ワシントン:人権団体が、フェイスブックの最高経営責任者であるマーク・ザッカーバーグ氏が米議会で「虚偽かつ欺瞞的」な発言をしたとして、フェイスブックとその幹部を訴えている。
ザッカーバーグ氏は米議会で、フェイスブックはヘイトスピーチやその他の規則に違反する投稿を削除していると述べた。
ワシントンの人権団体「Muslim Advocates」が1日に上級裁判所に提出した訴訟では、ザッカーバーグ氏をはじめとするフェイスブックの上級幹部が、「一般市民、選挙で選ばれた市民の代表者、連邦政府関係者、ワシントンの非営利団体のリーダーたちに、フェイスブックは安全であると信じ込ませるため、組織的なキャンペーンを行ってきた 」と主張している。

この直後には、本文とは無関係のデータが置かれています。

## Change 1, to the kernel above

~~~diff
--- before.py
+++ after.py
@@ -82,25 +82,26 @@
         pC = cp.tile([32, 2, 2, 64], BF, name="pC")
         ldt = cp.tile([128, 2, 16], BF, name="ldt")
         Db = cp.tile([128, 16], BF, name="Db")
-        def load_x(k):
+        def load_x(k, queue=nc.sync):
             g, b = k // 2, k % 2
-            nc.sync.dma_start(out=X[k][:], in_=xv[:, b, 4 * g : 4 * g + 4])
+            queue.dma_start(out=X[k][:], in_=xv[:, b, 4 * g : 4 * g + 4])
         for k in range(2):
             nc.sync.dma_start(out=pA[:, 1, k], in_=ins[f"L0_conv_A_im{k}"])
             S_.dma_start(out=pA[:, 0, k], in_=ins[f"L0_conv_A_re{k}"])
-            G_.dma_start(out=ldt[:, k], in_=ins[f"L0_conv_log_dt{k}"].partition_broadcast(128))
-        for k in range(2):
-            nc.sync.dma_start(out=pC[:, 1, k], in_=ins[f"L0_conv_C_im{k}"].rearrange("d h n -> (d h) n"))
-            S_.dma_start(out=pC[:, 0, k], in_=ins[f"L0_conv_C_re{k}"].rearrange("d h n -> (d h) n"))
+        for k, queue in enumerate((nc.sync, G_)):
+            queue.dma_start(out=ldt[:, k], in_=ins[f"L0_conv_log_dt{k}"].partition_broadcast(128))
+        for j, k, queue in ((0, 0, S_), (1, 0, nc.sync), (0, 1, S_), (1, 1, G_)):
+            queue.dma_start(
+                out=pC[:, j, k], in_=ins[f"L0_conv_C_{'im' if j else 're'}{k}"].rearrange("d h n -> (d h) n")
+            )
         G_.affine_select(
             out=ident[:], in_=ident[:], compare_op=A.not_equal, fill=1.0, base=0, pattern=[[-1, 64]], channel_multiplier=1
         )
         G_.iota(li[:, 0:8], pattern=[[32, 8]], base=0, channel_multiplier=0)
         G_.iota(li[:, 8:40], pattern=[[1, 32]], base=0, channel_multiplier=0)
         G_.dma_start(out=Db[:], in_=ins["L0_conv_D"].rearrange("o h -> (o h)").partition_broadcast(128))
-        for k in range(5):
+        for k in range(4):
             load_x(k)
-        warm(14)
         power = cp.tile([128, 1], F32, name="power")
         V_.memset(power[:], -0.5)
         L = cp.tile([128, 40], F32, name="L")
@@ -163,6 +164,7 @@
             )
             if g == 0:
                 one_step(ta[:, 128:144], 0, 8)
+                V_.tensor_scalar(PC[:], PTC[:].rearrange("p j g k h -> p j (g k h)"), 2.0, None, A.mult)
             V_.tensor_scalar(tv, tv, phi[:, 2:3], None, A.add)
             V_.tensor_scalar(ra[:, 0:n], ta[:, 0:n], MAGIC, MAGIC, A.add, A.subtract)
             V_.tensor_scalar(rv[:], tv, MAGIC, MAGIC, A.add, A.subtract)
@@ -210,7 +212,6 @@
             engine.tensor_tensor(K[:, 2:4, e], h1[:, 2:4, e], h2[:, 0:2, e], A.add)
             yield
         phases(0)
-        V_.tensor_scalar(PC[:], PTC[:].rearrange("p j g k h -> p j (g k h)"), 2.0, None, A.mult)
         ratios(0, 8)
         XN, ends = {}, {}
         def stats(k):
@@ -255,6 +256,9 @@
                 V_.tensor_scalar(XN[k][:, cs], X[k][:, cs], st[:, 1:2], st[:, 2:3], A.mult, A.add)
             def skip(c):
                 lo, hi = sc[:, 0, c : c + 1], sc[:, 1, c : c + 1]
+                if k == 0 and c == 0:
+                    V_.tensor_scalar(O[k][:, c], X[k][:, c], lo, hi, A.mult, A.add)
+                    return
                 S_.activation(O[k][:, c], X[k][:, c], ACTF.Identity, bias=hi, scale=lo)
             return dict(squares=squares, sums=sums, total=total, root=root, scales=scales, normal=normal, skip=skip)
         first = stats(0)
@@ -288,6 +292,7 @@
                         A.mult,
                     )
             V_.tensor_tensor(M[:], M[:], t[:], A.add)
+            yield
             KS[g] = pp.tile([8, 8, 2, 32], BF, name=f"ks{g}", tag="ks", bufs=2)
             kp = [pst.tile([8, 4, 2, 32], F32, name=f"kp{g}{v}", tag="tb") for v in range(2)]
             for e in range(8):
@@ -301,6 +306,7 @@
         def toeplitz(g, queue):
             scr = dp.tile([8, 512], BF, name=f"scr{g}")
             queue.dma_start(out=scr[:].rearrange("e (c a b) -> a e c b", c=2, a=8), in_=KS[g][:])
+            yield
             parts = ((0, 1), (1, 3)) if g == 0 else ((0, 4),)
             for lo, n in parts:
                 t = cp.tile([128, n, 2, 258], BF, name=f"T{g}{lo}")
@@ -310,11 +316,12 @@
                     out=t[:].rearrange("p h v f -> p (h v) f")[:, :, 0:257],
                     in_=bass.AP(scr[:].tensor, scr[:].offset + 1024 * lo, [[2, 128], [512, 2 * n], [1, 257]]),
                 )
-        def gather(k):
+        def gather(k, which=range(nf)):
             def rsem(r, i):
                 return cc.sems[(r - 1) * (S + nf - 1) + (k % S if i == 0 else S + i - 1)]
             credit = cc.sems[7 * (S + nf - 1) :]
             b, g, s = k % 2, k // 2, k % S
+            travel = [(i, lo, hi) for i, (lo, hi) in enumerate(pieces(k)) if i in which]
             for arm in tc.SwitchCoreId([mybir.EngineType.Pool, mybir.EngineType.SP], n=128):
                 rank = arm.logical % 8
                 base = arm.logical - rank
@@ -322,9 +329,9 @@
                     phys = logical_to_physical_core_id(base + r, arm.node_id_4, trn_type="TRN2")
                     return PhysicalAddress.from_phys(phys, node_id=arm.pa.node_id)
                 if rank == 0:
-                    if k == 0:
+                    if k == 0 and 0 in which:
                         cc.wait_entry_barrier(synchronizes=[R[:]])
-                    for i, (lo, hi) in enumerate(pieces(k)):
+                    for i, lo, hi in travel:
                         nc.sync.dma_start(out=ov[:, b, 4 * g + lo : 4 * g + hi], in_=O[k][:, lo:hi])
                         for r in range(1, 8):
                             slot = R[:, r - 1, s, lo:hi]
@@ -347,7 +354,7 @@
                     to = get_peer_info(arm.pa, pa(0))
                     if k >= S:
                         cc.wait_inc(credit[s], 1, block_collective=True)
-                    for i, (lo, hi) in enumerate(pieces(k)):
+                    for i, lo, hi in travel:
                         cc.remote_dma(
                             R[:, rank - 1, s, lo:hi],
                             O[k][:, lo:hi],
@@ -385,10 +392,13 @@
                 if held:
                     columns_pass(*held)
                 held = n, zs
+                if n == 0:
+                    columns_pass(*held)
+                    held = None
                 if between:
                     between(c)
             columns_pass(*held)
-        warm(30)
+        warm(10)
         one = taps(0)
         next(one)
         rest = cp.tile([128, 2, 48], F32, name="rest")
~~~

訴状によると、フェイスブック上のヘイトスピーチや暴力への呼びかけについて何度も警告を受けながら、フェイスブックはそれらを放置またはほとんど対処しなかった。
訴状では、憎悪に満ちた有害なコンテンツを削除するという虚偽かつ欺瞞的な発言をすることは、コロンビア特別区の消費者保護法および詐欺行為を禁じる法律に違反する、としている。
「毎日一般の人々が、フェイスブックのポリシーに違反するヘイトスピーチ、いじめ、ハラスメント、危険な組織、暴力などに関する有害なコンテンツを浴びせられている」と訴えている。「憎しみに満ちた反イスラムの攻撃は、特にフェイスブックで広まっている。」
フェイスブックは声明の中で、フェイスブック上でのヘイトスピーチは認めていないとし、反イスラム的な暴言はさまざまな形で行われる可能性があることを認識した上で、「専門家、非営利団体、利害関係者と定期的に連携し、フェイスブックがすべての人にとって安全な場所であるように努めている」と述べた。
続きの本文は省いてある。